アオサギを議論するページ

アオサギの体格

もう長いことアオサギについていろいろ書いてきているわけですが、その割りにはどうでも良いような記事ばかりで、アオサギについての基本的な情報をほとんど書いてこなかったような気がします。たとえば、身体の大きさとか図鑑に載っているような情報ですね。そこで、今回はまさにその身体の大きさについて書いてみたいと思います。

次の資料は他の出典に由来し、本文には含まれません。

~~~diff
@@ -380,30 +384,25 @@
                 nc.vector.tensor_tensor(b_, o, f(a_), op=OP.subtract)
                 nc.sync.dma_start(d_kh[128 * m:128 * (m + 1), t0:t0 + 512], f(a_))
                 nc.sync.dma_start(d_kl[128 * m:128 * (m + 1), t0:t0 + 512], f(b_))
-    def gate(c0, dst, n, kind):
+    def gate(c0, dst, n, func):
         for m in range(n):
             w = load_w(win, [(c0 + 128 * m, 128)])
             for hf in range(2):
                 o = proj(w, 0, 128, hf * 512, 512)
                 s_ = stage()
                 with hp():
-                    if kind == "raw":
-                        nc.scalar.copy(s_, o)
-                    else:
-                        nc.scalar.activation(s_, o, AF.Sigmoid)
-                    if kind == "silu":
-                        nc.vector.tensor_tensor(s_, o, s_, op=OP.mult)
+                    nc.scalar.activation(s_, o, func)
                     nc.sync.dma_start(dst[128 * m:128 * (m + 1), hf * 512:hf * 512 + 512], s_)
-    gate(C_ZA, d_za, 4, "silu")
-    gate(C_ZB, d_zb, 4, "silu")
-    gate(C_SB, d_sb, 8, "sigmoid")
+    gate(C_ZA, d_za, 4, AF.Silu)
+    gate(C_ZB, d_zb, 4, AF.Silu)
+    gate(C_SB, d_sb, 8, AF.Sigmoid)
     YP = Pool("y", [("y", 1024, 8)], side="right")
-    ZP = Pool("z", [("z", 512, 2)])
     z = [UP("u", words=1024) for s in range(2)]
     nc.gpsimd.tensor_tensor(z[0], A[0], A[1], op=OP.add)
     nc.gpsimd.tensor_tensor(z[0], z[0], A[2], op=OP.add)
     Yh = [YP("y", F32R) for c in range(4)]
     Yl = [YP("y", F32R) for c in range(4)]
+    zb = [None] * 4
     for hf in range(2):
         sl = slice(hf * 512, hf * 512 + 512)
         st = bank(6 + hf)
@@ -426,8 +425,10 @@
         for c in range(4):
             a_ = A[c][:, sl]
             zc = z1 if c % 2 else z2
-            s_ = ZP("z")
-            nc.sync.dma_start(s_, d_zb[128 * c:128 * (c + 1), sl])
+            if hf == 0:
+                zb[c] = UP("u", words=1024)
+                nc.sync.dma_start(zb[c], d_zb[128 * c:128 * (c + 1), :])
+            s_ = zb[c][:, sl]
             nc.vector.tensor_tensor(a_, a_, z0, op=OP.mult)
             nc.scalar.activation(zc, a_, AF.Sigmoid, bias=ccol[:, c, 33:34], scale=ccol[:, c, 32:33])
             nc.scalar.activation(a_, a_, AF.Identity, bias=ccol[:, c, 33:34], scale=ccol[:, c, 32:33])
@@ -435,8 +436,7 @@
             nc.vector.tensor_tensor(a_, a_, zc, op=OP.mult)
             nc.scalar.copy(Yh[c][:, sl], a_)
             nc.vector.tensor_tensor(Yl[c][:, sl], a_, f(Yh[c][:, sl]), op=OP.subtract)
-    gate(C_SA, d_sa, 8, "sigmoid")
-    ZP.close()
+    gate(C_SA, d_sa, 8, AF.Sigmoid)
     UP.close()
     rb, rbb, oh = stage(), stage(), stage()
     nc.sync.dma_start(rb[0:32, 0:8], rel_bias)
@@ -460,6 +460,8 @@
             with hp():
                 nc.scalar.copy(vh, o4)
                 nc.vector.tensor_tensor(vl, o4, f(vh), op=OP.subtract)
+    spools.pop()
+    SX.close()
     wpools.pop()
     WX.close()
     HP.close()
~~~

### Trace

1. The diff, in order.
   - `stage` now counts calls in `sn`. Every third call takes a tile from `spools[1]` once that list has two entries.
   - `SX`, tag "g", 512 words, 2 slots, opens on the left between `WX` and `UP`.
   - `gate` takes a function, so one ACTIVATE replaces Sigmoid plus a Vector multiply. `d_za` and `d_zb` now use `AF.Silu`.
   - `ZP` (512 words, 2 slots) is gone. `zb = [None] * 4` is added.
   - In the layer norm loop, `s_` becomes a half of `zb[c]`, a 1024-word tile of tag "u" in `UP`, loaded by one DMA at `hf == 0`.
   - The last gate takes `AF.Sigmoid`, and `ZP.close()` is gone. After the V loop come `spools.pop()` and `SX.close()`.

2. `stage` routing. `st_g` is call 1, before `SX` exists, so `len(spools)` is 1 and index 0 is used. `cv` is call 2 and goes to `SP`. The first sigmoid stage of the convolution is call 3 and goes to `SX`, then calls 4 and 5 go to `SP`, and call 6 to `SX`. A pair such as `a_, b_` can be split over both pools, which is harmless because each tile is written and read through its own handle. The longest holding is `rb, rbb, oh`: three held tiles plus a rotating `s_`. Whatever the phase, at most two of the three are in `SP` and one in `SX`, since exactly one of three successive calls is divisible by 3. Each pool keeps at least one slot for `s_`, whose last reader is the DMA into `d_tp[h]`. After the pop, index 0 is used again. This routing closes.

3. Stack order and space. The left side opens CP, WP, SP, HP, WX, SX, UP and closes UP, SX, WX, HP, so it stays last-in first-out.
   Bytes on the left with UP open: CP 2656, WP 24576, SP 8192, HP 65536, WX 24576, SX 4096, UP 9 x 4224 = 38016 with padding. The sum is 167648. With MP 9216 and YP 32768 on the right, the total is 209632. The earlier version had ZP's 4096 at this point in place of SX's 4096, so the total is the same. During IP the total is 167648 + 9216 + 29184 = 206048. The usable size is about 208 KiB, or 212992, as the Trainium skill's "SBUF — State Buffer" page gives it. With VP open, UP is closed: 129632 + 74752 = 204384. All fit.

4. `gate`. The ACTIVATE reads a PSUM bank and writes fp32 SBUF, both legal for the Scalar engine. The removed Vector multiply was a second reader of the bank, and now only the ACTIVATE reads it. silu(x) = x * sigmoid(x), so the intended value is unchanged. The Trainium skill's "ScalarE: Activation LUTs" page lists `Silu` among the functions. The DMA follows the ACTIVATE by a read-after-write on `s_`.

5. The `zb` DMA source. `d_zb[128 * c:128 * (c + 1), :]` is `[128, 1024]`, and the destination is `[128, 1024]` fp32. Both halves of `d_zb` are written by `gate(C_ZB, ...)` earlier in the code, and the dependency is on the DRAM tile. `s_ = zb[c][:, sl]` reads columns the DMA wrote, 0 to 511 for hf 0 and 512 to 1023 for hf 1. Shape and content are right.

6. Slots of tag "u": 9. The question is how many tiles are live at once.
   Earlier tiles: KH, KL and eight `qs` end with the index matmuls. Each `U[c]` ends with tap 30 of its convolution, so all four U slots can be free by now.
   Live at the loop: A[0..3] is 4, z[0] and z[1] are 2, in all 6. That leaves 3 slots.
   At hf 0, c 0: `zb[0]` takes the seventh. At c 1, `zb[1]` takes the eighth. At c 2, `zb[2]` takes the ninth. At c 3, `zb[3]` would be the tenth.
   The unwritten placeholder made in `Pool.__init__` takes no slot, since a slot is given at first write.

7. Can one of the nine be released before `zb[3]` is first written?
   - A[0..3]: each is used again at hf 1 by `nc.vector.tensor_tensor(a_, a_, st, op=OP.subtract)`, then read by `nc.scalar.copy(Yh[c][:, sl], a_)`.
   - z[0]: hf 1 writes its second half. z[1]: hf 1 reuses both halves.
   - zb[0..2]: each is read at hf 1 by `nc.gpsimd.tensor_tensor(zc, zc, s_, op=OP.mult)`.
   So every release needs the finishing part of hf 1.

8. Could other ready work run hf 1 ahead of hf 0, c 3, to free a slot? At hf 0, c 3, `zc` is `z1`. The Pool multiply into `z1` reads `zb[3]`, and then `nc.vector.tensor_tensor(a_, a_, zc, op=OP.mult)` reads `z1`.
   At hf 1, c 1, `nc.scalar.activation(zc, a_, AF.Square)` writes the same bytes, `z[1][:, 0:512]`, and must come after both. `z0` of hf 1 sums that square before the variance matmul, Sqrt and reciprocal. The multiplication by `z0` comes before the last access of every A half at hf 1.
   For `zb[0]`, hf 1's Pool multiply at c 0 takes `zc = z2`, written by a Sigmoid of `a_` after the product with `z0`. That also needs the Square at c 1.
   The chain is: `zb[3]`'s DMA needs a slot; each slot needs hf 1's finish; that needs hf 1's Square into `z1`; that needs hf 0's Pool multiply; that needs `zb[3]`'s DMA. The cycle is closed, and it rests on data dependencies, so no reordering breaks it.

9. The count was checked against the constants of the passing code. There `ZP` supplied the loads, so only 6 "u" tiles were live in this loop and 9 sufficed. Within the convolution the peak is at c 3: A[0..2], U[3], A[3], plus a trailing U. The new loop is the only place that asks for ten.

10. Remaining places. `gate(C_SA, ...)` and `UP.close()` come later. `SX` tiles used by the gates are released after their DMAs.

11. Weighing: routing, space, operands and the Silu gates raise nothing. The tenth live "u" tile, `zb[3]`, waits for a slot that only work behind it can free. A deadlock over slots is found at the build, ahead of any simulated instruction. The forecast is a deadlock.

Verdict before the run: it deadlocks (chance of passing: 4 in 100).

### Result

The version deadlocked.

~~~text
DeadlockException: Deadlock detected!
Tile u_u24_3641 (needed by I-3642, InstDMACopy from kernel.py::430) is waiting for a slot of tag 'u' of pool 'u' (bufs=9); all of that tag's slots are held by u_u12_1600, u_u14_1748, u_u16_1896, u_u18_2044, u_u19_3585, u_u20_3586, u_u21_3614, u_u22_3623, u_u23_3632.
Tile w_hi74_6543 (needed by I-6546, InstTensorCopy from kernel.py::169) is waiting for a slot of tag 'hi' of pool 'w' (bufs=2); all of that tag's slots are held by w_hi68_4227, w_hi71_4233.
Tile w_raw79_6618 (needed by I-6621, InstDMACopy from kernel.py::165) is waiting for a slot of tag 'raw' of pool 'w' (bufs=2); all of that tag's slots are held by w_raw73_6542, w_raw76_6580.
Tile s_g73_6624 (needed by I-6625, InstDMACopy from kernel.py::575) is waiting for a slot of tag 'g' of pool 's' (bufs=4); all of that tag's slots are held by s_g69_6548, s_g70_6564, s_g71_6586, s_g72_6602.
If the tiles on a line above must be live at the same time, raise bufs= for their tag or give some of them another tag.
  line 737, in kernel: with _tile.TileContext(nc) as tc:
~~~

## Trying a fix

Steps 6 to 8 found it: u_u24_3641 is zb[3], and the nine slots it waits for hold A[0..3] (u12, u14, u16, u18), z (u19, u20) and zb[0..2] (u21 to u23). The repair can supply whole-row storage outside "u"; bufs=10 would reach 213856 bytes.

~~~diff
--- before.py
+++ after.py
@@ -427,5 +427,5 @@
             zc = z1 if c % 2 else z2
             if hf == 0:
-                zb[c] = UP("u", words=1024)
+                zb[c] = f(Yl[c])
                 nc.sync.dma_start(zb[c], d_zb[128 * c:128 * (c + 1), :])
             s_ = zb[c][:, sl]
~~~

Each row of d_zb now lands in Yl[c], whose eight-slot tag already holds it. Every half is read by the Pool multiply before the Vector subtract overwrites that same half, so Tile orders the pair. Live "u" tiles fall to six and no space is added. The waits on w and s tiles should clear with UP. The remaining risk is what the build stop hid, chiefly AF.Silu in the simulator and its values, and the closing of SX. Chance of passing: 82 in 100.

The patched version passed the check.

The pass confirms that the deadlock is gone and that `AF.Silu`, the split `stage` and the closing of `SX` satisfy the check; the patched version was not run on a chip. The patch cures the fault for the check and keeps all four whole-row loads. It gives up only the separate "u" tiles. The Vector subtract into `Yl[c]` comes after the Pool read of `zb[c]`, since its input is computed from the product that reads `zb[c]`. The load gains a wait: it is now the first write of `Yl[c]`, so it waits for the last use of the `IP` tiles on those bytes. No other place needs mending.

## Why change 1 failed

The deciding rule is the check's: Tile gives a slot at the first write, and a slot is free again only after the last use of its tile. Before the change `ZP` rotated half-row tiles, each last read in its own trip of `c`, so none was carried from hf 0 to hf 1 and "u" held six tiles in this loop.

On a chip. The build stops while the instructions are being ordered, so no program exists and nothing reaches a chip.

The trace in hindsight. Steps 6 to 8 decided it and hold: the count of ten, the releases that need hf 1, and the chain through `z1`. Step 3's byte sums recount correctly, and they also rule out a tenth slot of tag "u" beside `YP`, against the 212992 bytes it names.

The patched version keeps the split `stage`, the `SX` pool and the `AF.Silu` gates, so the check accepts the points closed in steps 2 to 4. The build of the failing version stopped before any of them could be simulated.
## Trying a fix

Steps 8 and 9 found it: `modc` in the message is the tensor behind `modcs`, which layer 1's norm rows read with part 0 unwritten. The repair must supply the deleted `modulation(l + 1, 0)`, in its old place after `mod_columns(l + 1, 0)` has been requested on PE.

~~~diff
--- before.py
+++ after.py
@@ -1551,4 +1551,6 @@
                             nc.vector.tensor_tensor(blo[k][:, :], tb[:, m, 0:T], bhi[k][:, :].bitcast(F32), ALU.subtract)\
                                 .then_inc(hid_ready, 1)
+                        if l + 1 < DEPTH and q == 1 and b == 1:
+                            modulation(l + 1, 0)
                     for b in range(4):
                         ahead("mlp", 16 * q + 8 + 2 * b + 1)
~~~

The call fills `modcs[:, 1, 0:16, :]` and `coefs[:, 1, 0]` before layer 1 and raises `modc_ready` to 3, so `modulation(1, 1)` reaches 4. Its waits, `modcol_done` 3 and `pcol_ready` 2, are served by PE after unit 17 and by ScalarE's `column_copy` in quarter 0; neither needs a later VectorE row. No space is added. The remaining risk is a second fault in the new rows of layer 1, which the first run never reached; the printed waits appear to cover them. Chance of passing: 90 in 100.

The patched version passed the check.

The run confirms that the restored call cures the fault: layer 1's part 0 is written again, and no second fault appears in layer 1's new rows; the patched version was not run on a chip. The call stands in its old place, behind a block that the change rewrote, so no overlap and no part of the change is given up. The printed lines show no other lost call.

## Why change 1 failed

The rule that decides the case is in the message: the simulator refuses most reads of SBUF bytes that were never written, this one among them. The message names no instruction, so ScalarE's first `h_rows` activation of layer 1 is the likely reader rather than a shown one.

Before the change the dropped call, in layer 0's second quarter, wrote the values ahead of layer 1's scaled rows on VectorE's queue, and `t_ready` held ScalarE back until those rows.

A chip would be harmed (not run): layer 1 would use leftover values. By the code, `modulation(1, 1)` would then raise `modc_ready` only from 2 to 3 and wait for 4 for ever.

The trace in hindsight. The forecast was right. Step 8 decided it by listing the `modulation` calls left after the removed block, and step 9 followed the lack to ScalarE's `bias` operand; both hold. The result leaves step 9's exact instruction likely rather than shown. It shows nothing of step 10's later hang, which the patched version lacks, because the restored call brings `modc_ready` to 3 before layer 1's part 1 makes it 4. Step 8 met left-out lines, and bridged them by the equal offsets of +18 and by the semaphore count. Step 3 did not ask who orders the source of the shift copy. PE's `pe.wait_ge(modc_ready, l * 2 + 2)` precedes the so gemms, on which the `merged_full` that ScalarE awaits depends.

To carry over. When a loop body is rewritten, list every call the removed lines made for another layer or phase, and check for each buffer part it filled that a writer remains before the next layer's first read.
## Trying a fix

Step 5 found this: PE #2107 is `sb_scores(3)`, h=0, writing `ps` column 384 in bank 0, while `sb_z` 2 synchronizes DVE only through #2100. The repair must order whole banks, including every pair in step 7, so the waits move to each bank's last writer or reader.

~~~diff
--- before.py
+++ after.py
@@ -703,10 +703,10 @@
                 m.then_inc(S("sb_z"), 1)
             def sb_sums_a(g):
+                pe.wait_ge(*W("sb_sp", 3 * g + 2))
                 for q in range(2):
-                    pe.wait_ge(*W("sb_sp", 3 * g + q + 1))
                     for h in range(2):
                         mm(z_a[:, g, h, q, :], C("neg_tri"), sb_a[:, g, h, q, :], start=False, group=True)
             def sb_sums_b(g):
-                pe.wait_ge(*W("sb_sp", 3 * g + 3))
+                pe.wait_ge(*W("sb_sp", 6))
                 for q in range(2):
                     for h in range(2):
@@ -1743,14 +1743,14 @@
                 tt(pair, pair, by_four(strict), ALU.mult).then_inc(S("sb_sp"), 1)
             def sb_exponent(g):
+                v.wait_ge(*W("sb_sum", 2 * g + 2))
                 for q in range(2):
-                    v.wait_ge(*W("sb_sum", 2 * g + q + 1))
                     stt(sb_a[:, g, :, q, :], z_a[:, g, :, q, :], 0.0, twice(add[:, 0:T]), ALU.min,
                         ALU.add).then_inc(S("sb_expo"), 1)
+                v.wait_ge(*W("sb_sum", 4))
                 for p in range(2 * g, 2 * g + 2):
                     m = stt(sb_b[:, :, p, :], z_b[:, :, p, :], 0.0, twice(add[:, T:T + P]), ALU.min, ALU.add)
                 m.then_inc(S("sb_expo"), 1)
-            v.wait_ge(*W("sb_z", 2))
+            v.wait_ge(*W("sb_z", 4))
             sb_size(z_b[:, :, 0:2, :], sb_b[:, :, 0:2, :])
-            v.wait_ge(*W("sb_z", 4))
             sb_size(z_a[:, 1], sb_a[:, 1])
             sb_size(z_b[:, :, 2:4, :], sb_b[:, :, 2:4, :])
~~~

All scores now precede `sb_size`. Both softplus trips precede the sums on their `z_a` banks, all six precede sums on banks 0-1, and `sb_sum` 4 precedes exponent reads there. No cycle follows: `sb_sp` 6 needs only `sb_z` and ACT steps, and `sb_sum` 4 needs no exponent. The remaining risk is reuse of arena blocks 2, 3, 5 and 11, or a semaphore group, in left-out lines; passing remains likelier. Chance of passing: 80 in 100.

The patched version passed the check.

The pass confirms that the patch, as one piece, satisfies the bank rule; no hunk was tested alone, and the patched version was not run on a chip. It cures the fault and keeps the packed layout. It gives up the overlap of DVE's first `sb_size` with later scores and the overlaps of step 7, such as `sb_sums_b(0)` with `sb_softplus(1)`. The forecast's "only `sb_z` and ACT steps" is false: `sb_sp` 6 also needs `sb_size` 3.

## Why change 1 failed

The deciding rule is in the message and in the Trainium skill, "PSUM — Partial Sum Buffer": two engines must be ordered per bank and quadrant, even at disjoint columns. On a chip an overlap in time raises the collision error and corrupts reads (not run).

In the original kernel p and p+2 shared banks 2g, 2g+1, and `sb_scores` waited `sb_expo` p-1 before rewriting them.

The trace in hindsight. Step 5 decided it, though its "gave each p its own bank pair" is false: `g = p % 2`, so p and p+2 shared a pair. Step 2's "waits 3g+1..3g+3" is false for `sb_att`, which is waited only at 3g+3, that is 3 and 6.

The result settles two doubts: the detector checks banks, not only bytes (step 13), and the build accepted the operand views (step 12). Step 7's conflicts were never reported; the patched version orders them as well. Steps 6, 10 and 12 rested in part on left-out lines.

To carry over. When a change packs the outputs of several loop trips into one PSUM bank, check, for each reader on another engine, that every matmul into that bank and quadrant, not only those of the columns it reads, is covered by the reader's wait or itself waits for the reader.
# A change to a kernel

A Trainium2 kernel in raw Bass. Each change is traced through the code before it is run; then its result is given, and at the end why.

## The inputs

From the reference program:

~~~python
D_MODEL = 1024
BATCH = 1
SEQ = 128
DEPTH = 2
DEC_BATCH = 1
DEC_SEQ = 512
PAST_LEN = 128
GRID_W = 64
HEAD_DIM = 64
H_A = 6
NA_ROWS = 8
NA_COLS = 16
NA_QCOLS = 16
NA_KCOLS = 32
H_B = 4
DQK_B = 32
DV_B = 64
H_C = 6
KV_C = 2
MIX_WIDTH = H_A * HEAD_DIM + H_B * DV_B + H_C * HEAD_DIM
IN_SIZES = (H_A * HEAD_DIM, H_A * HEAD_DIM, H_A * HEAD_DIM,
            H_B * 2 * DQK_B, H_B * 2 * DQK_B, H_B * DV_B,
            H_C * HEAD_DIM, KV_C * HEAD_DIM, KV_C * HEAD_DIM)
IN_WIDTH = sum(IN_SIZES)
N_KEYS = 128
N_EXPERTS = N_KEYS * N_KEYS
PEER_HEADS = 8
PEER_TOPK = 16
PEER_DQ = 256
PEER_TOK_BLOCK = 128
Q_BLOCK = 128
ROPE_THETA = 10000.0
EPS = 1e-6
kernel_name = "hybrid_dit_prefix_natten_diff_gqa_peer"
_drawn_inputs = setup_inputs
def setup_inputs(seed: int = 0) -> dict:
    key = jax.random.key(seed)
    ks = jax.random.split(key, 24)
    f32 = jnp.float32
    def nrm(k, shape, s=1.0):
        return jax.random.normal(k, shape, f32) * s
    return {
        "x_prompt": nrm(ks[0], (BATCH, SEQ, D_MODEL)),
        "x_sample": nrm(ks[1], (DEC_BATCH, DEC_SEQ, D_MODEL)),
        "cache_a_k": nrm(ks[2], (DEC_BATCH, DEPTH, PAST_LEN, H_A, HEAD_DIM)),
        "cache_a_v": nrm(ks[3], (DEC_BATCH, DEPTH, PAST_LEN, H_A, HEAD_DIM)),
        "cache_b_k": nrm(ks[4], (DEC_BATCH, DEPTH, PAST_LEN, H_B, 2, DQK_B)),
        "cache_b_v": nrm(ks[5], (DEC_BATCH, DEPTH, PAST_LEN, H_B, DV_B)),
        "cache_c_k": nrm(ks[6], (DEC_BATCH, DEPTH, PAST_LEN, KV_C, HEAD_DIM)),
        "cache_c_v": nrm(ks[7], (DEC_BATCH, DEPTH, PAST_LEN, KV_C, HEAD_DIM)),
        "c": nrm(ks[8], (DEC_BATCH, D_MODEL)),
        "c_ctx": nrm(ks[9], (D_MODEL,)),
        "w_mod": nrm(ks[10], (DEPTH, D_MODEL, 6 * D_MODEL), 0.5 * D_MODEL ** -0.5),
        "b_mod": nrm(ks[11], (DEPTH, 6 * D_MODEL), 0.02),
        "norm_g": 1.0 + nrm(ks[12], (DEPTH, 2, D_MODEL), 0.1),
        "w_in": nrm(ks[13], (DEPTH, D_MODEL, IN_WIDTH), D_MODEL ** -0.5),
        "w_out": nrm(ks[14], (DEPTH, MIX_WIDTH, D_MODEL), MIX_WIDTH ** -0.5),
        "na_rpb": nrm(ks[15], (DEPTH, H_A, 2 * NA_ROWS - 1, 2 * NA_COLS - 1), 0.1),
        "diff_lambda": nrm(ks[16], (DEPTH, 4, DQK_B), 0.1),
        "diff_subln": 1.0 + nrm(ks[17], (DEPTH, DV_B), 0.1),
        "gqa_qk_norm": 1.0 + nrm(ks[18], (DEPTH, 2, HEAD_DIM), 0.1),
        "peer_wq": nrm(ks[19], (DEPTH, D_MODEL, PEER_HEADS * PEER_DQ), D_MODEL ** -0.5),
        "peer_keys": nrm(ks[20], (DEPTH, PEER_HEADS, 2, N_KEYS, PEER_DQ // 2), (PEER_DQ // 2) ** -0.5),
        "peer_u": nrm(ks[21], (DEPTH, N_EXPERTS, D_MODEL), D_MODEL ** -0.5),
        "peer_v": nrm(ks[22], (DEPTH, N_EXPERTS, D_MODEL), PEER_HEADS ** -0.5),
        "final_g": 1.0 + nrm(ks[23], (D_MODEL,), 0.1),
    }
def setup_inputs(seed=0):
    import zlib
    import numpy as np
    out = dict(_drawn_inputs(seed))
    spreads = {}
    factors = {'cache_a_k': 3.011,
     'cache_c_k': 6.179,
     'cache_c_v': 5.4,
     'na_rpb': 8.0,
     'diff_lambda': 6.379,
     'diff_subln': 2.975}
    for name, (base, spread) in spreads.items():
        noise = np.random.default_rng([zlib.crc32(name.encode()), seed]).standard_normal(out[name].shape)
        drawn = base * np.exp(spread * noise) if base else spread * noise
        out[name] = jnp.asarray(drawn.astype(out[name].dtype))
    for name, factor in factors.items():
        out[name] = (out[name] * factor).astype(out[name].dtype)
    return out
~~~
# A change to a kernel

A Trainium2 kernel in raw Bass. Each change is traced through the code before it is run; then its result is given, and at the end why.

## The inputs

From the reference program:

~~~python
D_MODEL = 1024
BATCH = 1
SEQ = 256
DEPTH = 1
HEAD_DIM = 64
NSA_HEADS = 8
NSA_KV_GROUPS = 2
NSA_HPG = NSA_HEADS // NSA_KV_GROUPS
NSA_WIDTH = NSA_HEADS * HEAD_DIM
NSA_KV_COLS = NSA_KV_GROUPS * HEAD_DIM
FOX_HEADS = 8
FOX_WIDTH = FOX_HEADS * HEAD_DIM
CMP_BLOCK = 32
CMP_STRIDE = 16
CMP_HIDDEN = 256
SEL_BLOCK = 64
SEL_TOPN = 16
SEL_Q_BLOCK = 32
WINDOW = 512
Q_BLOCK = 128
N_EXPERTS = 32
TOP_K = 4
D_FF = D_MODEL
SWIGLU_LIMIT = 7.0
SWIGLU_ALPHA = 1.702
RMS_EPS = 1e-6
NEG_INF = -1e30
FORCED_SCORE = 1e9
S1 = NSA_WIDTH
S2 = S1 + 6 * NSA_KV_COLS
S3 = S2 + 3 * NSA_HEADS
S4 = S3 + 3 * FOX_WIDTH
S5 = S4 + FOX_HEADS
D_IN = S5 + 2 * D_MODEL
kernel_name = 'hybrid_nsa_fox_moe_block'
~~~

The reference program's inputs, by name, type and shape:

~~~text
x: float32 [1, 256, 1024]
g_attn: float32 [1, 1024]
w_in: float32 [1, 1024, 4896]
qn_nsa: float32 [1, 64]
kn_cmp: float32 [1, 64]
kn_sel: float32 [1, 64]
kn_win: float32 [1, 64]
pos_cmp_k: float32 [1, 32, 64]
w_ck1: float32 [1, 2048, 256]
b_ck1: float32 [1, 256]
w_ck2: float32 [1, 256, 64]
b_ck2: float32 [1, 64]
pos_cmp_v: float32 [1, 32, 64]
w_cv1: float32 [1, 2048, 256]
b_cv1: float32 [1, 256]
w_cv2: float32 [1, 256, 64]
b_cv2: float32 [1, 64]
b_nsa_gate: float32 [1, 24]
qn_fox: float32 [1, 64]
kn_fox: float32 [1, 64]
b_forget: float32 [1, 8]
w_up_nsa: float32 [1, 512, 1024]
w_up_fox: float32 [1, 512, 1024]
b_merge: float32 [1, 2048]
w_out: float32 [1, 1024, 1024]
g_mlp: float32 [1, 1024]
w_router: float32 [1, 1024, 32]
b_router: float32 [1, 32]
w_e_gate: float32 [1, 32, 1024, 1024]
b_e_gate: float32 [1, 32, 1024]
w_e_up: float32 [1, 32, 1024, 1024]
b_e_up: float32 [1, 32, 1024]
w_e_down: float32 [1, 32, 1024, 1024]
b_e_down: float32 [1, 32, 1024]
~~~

以前は、アオサギは国内での生息数が少なかったというのもありますし、基本的に人への警戒心が強いということもあり、間近にアオサギと遭遇した人はそんなに多くありませんでした。それが、最近になって生息数も増え、とくに都市部のアオサギは人に慣れるようになったことで、至近距離でアオサギを見かける機会が格段に増えました。その結果、改めてアオサギの大きさに驚いたという人も多いのではないでしょうか。首を伸ばすと1m近くになり、翼を広げると大人が両腕を広げるよりもさらに大きく2m近く(175-195cm)に達します。そんなのがいきなり目の前に現れたら、小さな子供なら怖くて泣き出してしまうでしょう。

measureところで、野外では同じように見えるアオサギも、生きものですから当然一羽一羽体格が違います。雄と雌の間にも体サイズに違いがあることが分かっています。右の4つのグラフは雌雄の体格を比べたものですが、翼長、嘴峰長、ふ蹠長、体重のいずれの数値も雄が雌を上回っています。もちろん、グラフで雌雄の重複部分が多いことから分かるとおり、雄より体格の良い雌もたくさんいます。雌のほうが雄より大きいペアも普通にいると思います。なので、体格は雌雄判別の絶対的な指標にはなりません。私個人の観察経験からいうと、雄と雌の違いは体格よりもむしろ頭部のボリューム感の違いに表れるように思います。雄の頭は大きくがっちりしていて、雌の頭はほっそりと華奢な感じなのです。これはそのつもりで見ると案外区別できるものなので、つがいを観察する機会があればぜひチェックしてみて下さい。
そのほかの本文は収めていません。